ソウルの在韓日本大使館前をはじめ、韓国国内外に設置されている「平和の少女像(通称:慰安婦像)」。日韓首脳会談や外交交渉の場において長年トピックに挙がりながらも、なぜこの像は今なお撤去されず、論争の火種であり続けているのでしょうか。

2015年の日韓合意や支援団体を巡るスキャンダル、さらにはドイツ・ベルリンなど海外都市への波及に至るまで、問題の背景には複雑な歴史観と政治力学が絡み合っています。外交関係が新たな局面を迎える中でもくすぶり続ける、慰安婦像問題の経緯と2026年現在の最新動向を深掘りします。

📌 【この記事の重要ポイントまとめ】
  • 設置の経緯:2011年12月にソウルの日本大使館前で開かれた「1000回目の水曜デモ」を機に、元慰安婦の追悼と市民運動の象徴として建立された。
  • 撤去されない理由:ウィーン条約違反を主張する日本に対し、韓国内では「民間設置の公共造形物」として保護条例が整備され、撤去が極めて困難な法構造になっている。
  • 現在の情勢と海外展開:支援団体「正義連」の元理事長に対する有罪確定やベルリンなど海外像の存廃議論など、像を巡る国際的・国内的な対立は多層化している。

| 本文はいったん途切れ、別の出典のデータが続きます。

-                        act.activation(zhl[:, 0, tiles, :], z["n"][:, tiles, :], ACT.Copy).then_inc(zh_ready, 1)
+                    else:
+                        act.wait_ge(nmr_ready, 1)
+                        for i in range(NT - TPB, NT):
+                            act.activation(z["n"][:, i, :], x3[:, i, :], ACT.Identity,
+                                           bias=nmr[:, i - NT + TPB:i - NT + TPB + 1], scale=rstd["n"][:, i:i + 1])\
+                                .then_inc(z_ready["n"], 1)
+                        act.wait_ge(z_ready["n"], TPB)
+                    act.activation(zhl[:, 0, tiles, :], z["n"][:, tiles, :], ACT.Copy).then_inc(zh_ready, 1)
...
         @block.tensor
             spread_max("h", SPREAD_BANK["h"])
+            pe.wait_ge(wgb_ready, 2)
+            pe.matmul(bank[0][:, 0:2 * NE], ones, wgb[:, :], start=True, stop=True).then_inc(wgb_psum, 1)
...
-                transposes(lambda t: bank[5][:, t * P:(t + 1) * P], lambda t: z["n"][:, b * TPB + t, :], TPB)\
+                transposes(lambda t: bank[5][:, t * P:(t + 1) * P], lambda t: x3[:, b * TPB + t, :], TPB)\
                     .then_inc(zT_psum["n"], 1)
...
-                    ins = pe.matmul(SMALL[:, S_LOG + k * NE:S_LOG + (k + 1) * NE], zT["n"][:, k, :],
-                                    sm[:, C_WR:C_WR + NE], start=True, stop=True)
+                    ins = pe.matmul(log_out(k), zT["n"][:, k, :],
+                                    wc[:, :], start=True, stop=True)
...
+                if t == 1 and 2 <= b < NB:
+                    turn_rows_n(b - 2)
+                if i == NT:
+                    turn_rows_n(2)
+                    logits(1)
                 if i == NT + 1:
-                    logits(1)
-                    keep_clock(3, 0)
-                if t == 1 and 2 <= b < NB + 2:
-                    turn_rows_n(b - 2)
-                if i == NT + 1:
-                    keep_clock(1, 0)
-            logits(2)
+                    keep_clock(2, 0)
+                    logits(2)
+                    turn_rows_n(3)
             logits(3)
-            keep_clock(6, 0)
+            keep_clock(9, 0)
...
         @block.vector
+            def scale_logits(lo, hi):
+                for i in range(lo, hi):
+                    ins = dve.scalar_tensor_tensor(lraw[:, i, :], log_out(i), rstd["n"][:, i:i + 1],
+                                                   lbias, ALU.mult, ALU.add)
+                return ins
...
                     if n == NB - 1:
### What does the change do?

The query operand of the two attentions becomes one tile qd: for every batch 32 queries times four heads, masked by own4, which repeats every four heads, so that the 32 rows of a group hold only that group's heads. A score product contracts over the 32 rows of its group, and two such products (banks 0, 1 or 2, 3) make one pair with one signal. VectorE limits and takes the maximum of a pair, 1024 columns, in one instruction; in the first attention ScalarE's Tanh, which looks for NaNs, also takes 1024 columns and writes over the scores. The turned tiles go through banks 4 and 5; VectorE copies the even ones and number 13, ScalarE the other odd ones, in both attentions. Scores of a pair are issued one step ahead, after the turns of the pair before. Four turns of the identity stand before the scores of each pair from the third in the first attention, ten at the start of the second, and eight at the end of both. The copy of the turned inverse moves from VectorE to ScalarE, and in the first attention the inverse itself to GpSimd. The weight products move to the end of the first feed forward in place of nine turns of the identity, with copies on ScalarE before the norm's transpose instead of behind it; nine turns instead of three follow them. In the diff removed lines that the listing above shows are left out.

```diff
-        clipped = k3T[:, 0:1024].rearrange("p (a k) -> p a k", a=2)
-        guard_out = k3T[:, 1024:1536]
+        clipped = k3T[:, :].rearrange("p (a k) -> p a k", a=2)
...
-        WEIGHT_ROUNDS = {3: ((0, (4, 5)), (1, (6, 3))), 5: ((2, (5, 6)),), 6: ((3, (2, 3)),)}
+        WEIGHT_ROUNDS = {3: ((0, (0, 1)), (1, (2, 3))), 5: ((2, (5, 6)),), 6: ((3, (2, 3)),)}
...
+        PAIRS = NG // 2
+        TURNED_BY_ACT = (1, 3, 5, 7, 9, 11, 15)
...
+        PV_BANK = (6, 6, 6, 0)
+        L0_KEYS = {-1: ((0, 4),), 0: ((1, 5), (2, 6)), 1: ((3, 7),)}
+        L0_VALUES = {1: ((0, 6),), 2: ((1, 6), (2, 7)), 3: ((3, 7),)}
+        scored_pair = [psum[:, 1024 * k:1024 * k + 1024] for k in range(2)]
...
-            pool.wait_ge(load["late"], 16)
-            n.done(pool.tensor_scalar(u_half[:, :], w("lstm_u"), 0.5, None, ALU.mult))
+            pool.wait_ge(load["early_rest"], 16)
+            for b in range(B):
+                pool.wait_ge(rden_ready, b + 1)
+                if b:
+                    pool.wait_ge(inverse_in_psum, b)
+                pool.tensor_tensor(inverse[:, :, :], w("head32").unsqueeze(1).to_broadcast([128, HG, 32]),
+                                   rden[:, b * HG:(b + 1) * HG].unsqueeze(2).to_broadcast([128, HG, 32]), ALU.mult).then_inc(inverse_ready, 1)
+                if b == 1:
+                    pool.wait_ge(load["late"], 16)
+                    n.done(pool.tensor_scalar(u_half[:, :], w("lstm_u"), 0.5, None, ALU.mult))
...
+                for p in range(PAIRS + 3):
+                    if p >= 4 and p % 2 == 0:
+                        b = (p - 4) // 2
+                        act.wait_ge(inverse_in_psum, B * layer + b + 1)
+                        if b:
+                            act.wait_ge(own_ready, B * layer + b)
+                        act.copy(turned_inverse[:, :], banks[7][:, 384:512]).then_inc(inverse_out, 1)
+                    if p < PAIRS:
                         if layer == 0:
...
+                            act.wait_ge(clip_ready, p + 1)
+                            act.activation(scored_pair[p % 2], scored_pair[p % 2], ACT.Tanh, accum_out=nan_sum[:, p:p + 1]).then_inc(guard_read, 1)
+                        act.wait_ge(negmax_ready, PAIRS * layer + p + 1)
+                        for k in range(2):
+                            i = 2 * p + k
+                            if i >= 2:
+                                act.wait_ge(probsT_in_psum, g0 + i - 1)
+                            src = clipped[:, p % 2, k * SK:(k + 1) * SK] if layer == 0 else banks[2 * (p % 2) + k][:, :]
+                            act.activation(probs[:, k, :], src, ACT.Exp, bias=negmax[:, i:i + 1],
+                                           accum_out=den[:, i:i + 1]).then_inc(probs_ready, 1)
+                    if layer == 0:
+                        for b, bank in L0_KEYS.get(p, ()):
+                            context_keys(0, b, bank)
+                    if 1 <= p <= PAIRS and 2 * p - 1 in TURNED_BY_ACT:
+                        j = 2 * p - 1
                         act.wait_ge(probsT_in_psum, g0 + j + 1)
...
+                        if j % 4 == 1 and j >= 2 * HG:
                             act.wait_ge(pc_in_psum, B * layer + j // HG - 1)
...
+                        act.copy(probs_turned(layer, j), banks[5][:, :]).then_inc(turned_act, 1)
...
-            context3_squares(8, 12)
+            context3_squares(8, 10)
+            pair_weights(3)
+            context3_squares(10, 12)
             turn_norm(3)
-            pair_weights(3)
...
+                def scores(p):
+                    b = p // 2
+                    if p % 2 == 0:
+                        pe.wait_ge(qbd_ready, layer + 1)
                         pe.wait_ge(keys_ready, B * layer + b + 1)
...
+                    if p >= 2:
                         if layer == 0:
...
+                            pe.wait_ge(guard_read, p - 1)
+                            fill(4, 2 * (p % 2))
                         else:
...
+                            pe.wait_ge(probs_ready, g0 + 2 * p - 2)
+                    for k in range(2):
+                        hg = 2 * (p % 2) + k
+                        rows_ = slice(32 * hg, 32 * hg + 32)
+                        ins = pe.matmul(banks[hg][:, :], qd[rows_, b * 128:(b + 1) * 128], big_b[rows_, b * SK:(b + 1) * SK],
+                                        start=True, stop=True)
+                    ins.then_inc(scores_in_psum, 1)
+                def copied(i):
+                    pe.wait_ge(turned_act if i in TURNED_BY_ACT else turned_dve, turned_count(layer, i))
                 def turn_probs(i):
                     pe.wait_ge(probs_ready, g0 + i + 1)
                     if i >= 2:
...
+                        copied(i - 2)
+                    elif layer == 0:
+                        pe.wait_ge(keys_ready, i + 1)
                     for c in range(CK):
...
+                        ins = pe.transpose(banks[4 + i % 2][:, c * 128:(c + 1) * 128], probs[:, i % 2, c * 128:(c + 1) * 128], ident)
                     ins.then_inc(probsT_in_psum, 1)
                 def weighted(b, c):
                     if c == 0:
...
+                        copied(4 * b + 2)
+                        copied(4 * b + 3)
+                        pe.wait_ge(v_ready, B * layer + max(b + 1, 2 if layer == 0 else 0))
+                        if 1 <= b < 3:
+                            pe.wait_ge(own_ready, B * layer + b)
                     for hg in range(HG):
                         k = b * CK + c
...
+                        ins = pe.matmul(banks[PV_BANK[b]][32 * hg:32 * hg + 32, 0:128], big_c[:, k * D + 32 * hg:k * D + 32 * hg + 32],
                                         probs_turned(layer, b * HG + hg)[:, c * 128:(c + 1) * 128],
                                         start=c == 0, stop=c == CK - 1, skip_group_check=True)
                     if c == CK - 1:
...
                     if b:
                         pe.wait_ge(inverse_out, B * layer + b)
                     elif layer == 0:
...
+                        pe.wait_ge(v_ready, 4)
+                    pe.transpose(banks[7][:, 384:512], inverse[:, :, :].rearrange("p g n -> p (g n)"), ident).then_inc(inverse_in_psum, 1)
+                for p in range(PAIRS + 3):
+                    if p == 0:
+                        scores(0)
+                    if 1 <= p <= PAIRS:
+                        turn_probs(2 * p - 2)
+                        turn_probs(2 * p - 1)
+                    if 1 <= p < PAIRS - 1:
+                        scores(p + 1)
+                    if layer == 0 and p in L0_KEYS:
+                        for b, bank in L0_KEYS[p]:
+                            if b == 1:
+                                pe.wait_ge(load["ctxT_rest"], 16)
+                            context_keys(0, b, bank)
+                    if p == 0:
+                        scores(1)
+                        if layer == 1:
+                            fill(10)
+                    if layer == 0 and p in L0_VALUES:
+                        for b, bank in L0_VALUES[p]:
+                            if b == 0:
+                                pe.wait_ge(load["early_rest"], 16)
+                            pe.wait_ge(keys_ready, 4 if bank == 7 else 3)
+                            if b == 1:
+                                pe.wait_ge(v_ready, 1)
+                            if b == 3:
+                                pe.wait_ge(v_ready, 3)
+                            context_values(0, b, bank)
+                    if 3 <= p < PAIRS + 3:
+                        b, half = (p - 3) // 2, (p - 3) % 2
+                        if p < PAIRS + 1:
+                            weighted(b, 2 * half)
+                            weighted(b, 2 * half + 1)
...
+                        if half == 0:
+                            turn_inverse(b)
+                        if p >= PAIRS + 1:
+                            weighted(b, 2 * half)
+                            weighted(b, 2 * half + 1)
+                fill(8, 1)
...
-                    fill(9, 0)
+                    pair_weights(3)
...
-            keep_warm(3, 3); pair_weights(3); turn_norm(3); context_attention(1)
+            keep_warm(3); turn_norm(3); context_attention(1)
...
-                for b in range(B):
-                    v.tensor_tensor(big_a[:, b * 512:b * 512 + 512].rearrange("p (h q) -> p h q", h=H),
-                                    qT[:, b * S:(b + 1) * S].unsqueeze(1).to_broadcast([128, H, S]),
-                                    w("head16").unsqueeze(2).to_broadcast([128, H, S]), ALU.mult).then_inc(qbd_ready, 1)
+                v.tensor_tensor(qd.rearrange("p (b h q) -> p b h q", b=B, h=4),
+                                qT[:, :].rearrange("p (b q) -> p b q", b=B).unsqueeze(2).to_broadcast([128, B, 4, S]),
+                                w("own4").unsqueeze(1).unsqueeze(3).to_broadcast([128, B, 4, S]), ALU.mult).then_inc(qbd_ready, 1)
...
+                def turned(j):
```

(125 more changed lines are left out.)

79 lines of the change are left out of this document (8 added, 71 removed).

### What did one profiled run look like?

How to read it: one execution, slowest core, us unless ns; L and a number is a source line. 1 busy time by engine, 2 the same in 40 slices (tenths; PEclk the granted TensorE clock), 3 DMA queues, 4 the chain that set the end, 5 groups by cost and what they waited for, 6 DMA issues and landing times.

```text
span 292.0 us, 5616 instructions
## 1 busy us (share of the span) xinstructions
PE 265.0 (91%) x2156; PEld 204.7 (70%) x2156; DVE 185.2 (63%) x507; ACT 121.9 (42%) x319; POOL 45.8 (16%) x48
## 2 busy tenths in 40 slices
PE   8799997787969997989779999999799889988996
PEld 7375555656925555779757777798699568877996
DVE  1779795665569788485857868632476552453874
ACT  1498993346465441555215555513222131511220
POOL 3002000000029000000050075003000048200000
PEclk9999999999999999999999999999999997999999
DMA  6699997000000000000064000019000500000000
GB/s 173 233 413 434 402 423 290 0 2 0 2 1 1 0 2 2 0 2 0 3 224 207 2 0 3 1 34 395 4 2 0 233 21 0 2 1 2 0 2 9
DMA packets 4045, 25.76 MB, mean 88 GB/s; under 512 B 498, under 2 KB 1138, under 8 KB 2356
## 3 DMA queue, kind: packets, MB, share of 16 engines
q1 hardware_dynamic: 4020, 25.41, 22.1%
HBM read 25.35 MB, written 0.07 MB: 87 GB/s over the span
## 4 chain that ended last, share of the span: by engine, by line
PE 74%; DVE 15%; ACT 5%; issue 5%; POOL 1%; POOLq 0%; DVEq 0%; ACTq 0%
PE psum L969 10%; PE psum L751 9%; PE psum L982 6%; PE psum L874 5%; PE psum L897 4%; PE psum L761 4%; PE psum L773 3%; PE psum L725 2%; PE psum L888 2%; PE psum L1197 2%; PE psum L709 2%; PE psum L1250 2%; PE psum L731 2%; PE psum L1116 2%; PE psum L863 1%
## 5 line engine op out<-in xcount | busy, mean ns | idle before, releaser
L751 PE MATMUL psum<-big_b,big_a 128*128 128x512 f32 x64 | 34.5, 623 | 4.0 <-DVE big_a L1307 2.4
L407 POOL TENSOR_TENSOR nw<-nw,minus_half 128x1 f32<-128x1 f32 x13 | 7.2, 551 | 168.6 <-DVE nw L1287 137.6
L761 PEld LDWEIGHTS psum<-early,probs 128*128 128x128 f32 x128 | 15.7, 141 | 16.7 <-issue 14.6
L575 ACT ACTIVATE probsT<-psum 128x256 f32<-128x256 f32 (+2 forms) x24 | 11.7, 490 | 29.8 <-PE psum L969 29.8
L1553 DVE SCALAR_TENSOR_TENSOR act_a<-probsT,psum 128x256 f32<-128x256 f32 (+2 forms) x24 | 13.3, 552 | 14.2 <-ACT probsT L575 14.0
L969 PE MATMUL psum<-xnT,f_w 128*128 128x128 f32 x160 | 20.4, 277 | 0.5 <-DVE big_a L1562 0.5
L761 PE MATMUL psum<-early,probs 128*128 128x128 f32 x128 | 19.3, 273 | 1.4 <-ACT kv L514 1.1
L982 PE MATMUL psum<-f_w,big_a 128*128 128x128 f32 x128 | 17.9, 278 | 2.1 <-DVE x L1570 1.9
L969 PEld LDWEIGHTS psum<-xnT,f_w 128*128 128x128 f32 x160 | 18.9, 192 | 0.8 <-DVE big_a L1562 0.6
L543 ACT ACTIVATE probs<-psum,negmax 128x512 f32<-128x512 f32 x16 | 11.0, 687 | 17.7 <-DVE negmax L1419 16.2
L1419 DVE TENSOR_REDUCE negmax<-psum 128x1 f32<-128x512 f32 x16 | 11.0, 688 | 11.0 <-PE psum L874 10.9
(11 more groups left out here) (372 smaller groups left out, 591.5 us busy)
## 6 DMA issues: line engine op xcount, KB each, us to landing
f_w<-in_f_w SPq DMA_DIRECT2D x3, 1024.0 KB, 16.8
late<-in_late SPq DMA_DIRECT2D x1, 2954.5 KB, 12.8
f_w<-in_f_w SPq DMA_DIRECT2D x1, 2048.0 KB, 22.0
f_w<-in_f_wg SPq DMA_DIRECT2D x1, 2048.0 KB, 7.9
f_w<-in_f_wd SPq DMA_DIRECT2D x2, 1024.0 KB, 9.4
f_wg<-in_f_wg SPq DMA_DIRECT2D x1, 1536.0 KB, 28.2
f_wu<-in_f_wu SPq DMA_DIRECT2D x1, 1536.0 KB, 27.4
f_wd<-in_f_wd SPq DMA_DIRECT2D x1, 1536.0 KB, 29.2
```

【なぜ設置されたのか】慰安婦像(平和の少女像)の歴史と経緯をわかりやすく解説

慰安婦像の正式名称は「平和の少女像」と呼ばれます。彫刻家のキム・ウンソン、キム・ソギョン夫妻によって制作され、最初の像が除幕されたのは2011年12月14日のことでした。

設置場所となったのは、ソウル・鍾路区にある駐韓日本大使館の正面向かいの歩道です。当時、旧日本軍の慰安婦問題に対する日本政府の公式な謝罪と賠償を求めて毎週水曜日に開催されていた抗議集会「水曜デモ」が通算1000回を迎えた記念として、支援団体(当時の「韓国挺身隊問題対策協議会」、現「正義記憶連帯」)が主導して建立しました。

像のモチーフは、朝鮮半島の伝統衣装であるチマチョゴリを着た短髪の少女で、隣には訪れた人が並んで座れる空席の椅子が置かれています。この造形には「奪われた少女時代」「今も残る心の傷」「未来世代への記憶の継承」といった意味が込められており、韓国国内で瞬く間に強いシンパシーを集め、運動の象徴として定着していきました。

【2015年日韓合意とその後】「最終的かつ不可逆的」解決はなぜ崩れたのか

慰安婦像を巡る外交摩擦の最大の分岐点となったのが、2015年12月28日の「日韓外相会談合意(日韓慰安婦合意)」です。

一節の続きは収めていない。